Required work:
State the number of lines in the material below that hold "reads", and add nothing to it.

Material provided:
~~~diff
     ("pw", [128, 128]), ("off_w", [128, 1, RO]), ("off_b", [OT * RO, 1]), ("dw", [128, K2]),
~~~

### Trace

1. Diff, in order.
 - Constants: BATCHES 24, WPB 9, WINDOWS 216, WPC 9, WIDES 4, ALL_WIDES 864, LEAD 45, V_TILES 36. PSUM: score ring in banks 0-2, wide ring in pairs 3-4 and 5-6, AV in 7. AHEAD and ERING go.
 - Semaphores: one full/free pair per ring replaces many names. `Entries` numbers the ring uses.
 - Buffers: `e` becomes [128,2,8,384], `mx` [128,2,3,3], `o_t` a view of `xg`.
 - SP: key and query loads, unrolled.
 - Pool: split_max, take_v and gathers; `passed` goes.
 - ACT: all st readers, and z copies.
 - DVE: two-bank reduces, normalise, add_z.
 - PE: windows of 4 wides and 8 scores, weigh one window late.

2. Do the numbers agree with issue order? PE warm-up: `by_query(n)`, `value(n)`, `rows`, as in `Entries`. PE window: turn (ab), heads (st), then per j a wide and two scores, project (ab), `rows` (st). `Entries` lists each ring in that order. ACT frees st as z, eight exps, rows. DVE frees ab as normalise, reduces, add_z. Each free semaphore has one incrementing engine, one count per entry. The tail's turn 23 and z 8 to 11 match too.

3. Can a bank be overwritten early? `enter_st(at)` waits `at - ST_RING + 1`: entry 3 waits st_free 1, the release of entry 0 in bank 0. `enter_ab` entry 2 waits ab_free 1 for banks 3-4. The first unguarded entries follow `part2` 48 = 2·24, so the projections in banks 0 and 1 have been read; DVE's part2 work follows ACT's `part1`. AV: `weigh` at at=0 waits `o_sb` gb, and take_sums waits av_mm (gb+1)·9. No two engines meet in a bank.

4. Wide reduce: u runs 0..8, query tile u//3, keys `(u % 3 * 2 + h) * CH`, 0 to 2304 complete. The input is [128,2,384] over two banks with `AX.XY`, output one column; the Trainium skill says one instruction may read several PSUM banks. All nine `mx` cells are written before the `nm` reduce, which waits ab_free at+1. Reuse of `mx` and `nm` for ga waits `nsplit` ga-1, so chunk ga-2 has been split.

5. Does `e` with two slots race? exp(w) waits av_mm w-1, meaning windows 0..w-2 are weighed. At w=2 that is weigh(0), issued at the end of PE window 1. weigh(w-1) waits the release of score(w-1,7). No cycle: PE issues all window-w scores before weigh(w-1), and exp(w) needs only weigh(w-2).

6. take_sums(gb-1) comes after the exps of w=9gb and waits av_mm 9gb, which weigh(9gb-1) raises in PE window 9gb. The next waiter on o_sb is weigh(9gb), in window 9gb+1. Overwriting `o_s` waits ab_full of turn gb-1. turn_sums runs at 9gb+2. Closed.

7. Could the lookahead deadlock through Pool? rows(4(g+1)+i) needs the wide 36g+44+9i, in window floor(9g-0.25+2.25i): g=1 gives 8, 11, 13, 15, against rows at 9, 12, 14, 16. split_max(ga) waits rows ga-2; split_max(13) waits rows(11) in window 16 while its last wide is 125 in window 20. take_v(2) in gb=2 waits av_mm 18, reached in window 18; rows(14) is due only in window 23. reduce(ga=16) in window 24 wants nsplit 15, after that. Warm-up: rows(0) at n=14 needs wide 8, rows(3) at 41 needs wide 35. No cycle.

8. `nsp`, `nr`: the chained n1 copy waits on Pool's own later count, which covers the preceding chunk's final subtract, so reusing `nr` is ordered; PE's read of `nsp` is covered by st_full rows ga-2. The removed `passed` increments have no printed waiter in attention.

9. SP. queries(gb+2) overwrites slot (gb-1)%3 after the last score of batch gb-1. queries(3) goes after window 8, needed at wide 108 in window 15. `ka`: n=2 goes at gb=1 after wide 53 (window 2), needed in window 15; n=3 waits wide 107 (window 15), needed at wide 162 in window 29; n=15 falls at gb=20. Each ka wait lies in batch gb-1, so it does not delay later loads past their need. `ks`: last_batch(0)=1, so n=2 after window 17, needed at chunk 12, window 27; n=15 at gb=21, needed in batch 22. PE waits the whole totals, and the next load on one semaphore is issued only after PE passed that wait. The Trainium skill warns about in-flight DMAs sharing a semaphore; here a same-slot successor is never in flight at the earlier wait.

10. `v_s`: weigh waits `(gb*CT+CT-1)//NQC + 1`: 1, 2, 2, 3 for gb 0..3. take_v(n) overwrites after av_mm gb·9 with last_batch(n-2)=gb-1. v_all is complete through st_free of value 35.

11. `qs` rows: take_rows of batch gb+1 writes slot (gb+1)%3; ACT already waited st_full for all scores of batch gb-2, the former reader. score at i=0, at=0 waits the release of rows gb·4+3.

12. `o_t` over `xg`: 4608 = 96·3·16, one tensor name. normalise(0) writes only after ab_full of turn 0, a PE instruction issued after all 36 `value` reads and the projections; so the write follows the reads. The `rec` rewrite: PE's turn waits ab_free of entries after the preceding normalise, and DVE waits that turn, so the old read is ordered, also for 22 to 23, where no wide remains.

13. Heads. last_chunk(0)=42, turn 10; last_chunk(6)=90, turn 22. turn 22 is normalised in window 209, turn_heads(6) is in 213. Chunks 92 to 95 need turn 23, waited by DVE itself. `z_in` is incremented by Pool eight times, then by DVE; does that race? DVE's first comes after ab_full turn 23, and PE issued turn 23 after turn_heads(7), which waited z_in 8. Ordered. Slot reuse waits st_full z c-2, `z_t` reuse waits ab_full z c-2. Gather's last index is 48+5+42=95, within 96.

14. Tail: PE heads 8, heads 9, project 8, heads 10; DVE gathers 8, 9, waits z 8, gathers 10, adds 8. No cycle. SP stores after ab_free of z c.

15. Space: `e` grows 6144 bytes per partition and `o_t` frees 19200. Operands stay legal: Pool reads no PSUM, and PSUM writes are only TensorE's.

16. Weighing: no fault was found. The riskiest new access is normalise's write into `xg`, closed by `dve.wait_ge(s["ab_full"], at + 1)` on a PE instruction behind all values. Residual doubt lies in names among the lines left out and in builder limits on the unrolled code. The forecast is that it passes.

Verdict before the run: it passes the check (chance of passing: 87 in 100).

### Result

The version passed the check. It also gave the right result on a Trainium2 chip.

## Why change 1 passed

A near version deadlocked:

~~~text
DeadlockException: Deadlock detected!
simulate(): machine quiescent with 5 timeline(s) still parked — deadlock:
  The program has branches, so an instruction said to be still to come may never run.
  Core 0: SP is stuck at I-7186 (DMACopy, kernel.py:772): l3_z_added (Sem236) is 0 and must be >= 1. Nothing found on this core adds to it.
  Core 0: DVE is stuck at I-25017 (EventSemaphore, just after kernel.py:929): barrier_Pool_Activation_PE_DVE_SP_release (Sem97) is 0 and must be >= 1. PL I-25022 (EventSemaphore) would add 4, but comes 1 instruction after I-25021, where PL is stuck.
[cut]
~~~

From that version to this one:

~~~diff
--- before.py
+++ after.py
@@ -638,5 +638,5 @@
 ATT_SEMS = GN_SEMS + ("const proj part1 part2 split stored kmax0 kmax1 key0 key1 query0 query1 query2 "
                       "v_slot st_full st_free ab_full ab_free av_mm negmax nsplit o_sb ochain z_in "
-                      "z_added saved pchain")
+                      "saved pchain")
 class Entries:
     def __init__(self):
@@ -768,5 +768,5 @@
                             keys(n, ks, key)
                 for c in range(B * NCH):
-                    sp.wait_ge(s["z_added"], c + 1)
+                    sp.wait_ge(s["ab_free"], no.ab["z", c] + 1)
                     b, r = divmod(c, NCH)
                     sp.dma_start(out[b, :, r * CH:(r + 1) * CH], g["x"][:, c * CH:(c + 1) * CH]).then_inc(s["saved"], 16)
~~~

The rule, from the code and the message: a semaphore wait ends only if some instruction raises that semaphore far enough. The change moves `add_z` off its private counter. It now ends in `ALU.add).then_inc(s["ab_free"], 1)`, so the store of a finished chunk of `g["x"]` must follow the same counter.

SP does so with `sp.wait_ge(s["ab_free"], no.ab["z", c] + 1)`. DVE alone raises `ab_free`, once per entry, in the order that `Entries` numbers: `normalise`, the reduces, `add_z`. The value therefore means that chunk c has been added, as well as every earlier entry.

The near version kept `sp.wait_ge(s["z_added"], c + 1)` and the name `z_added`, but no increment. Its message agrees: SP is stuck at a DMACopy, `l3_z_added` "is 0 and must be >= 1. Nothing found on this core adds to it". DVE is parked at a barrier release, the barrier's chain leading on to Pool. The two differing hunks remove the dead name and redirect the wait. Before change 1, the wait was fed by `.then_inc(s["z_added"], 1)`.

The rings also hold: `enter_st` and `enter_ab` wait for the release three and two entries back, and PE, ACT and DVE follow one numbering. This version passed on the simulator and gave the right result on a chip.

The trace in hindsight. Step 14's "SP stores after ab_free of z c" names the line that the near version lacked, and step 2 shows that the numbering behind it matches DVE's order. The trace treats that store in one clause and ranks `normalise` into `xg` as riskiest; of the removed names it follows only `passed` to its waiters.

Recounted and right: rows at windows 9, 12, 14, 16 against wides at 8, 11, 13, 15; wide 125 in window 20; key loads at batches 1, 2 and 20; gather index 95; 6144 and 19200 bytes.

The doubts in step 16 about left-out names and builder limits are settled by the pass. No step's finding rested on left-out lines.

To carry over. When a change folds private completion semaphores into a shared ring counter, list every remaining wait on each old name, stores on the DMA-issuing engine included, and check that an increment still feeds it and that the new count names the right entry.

Output of the task:
2